To do: For each line of the listing that includes the word "POOLq", show the whole line.

Data for processing:
|---|

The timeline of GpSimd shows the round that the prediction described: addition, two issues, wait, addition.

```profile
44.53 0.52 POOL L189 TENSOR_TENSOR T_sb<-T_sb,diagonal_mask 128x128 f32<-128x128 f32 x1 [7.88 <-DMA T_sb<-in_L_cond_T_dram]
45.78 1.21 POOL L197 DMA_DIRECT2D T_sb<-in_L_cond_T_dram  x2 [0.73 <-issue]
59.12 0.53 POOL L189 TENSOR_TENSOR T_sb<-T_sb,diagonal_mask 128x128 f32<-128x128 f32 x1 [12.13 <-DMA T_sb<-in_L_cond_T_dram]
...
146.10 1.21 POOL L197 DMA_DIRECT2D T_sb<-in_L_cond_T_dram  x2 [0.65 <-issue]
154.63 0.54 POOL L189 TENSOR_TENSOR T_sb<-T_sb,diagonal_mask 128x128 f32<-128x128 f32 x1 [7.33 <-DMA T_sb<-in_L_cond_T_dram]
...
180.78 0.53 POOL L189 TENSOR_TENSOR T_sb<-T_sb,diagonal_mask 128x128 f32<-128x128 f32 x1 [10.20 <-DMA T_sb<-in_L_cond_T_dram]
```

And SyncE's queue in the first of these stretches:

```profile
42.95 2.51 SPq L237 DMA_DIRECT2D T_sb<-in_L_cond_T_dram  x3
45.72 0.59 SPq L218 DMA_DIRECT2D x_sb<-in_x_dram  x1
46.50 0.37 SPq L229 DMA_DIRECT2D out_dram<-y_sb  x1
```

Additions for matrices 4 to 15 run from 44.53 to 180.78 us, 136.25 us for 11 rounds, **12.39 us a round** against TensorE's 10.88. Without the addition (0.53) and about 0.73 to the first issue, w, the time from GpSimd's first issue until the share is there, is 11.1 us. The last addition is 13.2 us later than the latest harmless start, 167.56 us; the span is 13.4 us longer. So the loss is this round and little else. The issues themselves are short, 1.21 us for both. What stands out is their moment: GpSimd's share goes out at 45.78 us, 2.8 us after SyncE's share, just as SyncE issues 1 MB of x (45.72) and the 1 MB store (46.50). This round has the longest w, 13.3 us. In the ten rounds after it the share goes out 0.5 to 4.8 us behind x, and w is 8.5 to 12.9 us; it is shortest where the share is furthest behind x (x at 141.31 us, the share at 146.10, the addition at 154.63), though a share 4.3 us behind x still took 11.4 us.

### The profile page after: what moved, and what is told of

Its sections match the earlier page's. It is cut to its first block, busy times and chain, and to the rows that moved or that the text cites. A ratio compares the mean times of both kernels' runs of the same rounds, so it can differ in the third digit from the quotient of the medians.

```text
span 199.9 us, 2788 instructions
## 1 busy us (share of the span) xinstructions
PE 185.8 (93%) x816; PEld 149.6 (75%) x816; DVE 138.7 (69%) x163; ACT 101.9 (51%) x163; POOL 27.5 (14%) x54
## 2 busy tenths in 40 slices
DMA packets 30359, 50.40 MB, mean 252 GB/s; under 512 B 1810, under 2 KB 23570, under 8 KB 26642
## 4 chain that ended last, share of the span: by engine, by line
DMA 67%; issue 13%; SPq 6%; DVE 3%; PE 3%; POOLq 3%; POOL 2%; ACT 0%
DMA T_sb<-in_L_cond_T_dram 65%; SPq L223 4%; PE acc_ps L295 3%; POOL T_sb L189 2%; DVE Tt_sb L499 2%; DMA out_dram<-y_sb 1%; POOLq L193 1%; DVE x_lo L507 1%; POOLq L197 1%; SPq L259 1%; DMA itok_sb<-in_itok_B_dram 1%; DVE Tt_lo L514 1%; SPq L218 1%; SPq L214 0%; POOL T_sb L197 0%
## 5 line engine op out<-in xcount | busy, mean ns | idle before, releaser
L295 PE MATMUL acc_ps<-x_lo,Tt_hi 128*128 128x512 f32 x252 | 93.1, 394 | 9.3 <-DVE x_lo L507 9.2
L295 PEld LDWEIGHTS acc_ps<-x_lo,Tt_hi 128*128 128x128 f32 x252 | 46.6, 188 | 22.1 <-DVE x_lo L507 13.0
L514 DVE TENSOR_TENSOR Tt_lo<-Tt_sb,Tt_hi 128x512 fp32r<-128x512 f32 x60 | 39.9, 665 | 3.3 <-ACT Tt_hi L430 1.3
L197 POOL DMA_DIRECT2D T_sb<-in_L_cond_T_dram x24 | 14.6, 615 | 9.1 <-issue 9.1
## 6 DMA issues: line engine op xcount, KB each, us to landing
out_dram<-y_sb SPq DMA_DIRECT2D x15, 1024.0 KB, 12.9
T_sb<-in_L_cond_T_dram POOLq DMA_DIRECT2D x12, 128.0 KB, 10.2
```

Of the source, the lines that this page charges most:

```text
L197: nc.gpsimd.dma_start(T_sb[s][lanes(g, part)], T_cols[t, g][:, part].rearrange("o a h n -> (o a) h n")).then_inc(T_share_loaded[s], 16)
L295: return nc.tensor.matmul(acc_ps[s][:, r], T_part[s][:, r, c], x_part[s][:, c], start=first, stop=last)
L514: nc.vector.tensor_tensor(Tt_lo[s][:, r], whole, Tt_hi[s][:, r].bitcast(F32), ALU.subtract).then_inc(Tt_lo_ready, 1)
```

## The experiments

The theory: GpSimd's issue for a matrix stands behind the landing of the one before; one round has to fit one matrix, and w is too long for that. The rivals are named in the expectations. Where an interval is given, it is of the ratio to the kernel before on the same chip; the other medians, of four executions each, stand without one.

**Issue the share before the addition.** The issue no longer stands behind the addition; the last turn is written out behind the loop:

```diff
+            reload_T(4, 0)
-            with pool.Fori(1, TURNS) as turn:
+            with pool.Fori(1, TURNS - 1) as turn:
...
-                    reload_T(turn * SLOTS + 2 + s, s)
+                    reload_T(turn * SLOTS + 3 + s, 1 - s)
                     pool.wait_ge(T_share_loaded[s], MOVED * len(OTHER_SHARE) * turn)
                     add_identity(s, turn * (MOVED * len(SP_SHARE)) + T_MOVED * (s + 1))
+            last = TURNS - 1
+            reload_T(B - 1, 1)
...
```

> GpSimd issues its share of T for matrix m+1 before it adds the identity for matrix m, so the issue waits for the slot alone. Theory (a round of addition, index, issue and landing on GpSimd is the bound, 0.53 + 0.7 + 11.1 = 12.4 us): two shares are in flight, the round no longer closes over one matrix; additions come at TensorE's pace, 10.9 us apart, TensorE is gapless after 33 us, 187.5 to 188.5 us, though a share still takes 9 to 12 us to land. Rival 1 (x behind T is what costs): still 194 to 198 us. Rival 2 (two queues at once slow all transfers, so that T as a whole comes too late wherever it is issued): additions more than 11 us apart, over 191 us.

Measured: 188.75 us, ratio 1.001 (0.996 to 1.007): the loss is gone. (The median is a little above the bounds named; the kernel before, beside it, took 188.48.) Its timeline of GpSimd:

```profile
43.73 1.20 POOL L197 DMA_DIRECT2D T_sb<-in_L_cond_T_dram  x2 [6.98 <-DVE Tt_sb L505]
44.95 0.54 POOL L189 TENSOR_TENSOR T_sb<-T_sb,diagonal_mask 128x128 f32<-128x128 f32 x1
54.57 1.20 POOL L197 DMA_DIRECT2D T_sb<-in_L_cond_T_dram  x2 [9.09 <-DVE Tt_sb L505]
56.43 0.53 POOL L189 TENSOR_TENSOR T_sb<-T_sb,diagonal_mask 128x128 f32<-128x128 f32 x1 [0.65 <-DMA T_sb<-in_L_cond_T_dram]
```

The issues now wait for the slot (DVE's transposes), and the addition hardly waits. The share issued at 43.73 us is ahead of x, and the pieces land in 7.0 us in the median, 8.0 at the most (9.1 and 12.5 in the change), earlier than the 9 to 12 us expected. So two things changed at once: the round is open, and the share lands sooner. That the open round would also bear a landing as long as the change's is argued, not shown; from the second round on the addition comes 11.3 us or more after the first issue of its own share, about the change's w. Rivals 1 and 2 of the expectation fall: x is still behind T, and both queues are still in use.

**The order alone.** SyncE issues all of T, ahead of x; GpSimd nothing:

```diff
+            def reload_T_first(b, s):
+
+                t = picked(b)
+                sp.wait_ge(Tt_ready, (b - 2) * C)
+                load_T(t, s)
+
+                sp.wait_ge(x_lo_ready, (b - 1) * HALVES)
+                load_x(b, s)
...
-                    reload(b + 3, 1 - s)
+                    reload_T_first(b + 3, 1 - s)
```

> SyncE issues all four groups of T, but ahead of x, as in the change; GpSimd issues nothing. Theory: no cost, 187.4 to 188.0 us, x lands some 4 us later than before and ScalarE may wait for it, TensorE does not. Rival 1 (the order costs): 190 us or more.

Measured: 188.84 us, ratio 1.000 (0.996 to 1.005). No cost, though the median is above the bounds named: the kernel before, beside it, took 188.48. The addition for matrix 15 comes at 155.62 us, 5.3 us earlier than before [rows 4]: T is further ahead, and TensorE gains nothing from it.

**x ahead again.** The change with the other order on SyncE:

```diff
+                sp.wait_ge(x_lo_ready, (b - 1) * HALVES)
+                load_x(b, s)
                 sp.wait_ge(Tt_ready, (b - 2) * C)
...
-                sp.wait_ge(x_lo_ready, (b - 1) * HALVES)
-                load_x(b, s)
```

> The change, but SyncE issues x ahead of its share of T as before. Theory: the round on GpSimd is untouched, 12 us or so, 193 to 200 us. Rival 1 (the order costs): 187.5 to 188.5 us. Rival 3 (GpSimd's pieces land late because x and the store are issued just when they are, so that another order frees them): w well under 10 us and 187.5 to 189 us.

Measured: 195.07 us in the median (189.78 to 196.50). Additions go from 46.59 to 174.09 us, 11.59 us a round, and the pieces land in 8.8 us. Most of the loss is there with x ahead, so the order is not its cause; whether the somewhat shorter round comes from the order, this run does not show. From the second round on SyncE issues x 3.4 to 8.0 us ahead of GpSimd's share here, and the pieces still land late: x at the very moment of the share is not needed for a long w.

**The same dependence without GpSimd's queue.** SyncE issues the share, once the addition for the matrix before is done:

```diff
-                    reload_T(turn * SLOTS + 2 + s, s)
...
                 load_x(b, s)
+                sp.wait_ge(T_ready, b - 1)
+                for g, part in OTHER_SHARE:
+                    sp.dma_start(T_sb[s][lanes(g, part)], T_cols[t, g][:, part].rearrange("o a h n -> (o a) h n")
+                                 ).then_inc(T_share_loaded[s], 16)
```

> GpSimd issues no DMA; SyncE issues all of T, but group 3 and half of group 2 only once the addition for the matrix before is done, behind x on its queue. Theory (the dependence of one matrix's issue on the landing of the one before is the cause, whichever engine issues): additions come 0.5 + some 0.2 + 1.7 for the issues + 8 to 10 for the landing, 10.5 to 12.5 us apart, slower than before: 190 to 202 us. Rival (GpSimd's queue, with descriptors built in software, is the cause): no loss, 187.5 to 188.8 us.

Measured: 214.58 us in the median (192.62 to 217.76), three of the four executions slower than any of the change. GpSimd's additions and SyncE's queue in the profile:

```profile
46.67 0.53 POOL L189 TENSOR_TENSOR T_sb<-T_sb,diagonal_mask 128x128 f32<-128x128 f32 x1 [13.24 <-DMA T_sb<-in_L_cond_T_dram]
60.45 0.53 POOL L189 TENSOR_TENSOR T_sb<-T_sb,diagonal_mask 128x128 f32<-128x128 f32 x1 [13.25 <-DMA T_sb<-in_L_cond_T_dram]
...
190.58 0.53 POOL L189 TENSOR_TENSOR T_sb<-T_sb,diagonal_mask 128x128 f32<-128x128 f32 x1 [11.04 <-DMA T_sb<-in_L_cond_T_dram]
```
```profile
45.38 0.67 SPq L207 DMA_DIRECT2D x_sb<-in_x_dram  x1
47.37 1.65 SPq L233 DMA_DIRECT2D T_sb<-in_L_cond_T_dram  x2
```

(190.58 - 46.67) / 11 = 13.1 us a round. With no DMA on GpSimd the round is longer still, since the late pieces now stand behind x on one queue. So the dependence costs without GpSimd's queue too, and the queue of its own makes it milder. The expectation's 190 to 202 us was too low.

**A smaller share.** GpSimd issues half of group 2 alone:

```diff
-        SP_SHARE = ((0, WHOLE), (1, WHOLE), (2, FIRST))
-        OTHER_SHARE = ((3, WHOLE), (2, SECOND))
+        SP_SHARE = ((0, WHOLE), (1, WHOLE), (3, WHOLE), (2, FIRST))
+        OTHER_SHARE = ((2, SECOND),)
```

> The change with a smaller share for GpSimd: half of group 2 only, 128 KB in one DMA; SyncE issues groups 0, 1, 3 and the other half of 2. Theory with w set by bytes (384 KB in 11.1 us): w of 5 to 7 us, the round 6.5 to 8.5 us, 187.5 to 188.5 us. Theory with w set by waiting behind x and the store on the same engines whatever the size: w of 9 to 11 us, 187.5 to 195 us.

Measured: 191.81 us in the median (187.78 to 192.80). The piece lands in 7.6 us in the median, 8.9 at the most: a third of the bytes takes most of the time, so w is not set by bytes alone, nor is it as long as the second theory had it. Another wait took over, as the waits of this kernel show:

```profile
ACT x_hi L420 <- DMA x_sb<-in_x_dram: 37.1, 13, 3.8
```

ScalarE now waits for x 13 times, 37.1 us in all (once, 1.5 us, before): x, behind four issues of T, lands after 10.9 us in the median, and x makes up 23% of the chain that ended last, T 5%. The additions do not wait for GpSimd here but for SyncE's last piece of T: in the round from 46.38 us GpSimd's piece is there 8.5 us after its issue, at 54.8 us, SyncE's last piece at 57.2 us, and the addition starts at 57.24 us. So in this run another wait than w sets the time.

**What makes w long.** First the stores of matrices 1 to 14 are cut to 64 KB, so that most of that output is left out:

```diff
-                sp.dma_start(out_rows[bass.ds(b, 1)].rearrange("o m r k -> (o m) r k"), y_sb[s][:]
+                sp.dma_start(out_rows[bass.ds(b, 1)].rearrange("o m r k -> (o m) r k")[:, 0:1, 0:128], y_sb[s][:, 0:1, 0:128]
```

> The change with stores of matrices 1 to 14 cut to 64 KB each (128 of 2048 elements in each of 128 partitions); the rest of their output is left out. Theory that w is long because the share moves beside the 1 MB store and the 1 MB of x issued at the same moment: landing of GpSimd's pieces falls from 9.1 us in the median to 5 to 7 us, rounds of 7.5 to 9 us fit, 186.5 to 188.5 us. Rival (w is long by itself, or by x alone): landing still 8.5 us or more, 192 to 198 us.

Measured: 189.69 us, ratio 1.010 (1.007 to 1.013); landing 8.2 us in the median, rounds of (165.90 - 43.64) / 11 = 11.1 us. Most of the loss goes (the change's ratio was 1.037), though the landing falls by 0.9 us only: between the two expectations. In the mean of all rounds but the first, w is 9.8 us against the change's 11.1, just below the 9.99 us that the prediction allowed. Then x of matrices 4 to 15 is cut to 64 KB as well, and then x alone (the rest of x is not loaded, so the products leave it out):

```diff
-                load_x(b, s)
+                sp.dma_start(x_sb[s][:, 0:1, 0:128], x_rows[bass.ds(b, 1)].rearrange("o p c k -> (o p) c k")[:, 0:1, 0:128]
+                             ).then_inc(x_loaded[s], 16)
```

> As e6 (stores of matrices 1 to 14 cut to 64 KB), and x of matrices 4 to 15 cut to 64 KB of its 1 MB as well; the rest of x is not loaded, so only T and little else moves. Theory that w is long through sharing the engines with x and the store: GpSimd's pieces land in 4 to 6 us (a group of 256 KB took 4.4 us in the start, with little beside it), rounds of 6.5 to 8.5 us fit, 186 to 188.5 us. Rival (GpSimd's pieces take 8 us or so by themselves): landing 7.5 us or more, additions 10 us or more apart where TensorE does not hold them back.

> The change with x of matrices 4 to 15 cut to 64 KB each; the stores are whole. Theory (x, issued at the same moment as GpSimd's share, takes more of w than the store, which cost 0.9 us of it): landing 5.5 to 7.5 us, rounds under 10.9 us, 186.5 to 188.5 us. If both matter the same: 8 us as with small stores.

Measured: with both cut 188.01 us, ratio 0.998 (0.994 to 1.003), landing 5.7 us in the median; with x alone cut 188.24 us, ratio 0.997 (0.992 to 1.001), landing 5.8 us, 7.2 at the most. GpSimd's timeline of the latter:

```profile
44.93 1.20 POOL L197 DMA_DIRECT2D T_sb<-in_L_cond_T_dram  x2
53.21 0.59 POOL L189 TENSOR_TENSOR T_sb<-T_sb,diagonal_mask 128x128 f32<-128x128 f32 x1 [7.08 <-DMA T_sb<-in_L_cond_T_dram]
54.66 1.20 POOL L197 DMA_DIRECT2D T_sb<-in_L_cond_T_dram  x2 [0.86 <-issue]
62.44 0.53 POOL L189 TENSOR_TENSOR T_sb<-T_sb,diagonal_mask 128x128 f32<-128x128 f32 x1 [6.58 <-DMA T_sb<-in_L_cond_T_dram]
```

|---|

Result of this exercise:
DMA 67%; issue 13%; SPq 6%; DVE 3%; PE 3%; POOLq 3%; POOL 2%; ACT 0%
DMA T_sb<-in_L_cond_T_dram 65%; SPq L223 4%; PE acc_ps L295 3%; POOL T_sb L189 2%; DVE Tt_sb L499 2%; DMA out_dram<-y_sb 1%; POOLq L193 1%; DVE x_lo L507 1%; POOLq L197 1%; SPq L259 1%; DMA itok_sb<-in_itok_B_dram 1%; DVE Tt_lo L514 1%; SPq L218 1%; SPq L214 0%; POOL T_sb L197 0%
T_sb<-in_L_cond_T_dram POOLq DMA_DIRECT2D x12, 128.0 KB, 10.2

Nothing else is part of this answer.